Enhancement of titanium dioxide (TiO2) dye-sensitized solar cells (DSSCs) performance with incorporation of reduced graphene oxide (rGO)

The purpose of this thesis is to investigate the structural, optical and electrical properties of titanium dioxide (TiO2) dye-sensitized solar cells (DSSCs) with the incorporation of reduced graphene oxide (rGO). In this experiment, rGO from electrochemical exfoliation, was deposited onto few fluorine-doped tin-oxide (FTO) substrat through spray pyrolysis deposition (SPD) method with different rGO volumes. Then, all the fabricated FTOs went through rutile-phase TiO2 (r-TiO2) with hydrothermal synthesis. From DSSCs analysis, 0.50 mL of rGO volume exhibited the best photovoltaic (PV) performance with the efficiency of 2.61% and open-circuit voltage of 0.70 V. The successful synthesis of rGO, incorporated with TiO2 was confirmed using Raman spectroscopy. The analysis of the samples was done using X-ray diffraction, field emission scanning electron microscopy, ultraviolet-visible spectrophotometry, and incident photon-to-carrier conversion efficiency spectra. Then, another rGO which was produced through Hummers method, was incorporated into anatase-phase TiO2 (a-TiO2) as nanocomposite (NC) mixture.

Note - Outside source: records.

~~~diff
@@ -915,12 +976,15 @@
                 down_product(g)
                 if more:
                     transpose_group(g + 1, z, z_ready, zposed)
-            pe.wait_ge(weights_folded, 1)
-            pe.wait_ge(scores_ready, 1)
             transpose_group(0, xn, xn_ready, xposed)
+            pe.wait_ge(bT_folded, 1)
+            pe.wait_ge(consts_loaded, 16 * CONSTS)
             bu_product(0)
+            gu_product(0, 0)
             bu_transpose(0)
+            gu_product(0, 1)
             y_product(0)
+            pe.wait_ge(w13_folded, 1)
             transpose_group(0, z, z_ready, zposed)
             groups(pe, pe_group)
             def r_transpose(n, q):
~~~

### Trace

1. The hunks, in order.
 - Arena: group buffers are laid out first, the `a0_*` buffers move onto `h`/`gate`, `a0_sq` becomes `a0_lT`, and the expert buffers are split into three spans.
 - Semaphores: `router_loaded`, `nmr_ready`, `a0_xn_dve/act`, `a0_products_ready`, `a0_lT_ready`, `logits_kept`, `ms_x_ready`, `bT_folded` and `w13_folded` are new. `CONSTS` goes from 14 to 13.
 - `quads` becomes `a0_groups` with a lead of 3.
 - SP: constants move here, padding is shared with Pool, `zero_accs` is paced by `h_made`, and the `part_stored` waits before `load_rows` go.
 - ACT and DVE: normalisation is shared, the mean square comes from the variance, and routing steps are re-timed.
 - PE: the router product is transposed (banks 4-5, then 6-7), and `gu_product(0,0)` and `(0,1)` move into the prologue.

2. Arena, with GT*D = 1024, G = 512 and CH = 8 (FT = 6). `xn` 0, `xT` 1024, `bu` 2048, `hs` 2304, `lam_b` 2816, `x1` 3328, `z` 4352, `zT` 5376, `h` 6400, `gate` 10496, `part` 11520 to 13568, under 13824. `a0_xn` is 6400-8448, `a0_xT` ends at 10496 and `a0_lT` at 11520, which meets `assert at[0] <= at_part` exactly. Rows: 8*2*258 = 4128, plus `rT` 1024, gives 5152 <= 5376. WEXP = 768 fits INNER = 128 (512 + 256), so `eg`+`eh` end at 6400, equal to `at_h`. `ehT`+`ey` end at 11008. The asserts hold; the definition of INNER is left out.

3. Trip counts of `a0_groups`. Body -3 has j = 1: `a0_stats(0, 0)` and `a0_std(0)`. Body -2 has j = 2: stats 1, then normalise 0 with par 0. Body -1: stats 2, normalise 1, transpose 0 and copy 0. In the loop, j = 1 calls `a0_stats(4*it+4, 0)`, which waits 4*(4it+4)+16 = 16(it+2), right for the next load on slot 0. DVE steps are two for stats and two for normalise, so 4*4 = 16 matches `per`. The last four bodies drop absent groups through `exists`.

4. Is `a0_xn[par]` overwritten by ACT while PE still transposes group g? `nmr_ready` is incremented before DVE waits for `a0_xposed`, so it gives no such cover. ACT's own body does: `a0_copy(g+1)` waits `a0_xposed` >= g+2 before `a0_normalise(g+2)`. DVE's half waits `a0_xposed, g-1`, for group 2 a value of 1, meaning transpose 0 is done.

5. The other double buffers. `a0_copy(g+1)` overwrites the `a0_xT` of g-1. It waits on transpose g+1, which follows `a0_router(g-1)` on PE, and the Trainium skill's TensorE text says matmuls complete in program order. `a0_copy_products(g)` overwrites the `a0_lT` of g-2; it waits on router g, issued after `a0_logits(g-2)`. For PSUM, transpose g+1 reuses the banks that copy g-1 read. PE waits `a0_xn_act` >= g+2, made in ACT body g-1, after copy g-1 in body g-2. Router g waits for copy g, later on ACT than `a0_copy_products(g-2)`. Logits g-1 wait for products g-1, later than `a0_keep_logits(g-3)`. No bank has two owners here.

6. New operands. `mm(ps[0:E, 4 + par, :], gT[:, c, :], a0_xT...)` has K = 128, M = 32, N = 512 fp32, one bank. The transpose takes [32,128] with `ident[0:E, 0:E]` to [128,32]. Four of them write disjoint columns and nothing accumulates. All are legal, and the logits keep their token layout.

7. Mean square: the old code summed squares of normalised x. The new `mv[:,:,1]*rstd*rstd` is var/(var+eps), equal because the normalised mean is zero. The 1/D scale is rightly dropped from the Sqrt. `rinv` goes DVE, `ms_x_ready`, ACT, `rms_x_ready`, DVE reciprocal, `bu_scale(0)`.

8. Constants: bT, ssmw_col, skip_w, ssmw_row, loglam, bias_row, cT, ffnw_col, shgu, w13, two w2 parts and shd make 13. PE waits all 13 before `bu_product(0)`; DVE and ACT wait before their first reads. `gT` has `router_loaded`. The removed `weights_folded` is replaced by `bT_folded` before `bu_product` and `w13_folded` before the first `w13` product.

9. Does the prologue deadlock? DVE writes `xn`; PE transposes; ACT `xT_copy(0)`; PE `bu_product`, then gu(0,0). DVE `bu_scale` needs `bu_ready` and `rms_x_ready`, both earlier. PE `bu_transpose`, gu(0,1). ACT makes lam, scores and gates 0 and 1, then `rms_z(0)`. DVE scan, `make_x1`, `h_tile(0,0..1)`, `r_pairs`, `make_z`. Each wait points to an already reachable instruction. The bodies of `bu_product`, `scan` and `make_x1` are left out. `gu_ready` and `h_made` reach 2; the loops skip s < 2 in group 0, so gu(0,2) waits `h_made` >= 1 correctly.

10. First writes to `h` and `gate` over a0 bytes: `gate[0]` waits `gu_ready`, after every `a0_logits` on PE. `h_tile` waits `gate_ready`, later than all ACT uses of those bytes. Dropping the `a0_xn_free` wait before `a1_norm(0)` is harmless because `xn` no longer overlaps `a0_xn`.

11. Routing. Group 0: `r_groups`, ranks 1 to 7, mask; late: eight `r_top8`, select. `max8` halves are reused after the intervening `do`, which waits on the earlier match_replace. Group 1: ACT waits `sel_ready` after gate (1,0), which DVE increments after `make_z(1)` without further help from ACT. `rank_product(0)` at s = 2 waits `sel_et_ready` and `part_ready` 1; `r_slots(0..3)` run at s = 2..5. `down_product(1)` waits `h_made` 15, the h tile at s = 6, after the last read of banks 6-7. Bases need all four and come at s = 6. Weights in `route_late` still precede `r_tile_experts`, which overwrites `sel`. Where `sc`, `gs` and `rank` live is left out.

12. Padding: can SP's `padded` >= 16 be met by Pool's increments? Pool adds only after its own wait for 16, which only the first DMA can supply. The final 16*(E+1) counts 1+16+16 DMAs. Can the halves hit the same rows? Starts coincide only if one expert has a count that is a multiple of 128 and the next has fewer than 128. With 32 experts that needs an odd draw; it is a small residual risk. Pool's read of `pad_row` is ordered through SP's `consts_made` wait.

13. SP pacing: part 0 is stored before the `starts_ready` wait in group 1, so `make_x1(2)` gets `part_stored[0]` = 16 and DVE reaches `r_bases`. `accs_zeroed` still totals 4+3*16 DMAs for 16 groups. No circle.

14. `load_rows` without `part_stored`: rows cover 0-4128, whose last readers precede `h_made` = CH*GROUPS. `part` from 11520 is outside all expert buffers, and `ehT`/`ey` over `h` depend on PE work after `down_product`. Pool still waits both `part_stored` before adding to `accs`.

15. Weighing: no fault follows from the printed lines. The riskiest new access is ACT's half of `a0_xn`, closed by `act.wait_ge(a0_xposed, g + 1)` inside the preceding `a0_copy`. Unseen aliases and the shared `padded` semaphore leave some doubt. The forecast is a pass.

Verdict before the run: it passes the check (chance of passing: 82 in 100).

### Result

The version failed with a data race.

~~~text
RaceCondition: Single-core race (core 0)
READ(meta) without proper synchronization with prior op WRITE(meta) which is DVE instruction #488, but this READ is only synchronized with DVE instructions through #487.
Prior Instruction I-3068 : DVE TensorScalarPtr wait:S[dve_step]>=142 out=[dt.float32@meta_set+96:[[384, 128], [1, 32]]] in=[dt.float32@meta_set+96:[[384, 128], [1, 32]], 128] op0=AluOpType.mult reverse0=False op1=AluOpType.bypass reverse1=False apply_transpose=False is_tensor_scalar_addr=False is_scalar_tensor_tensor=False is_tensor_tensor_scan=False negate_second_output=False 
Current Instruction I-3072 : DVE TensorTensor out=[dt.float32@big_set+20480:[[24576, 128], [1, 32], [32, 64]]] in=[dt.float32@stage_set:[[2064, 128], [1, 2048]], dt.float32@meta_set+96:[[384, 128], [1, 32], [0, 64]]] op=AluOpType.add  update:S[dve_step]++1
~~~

After that, through SPD method, the NC mixture was deposited onto few FTOs. The a-TiO2 was produced by adding TKC-302 into TiO2 P25 powder. The NC mixture samples significantly contributed towards the improvement of efficiency, when compared with samples without rGO. When 2 mL of rGO was added into a-TiO2, PV performance achieved the highest efficiency of 3.15% and current density of 5.98 mA/cm2. Finally, the combination of rGO and a-TiO2 NC mixture, was overlayered onto r-TiO2. The 2 mL of rGO/a-TiO2 NC mixture which was deposited through SPD onto r-TiO2, exhibited the best PV performance with the highest efficiency of 5.72% and the current density of 10.37 mA/cm2. The rGO acted as an important material, to maximise the photogenerated electrons of photo-induced charge carriers. The photogenerated electrons from dyes transferred through r-TiO2, effectively traveled out to the circuit load, which underwent recombination with holes in the solar cells with enhancement of rGO functions.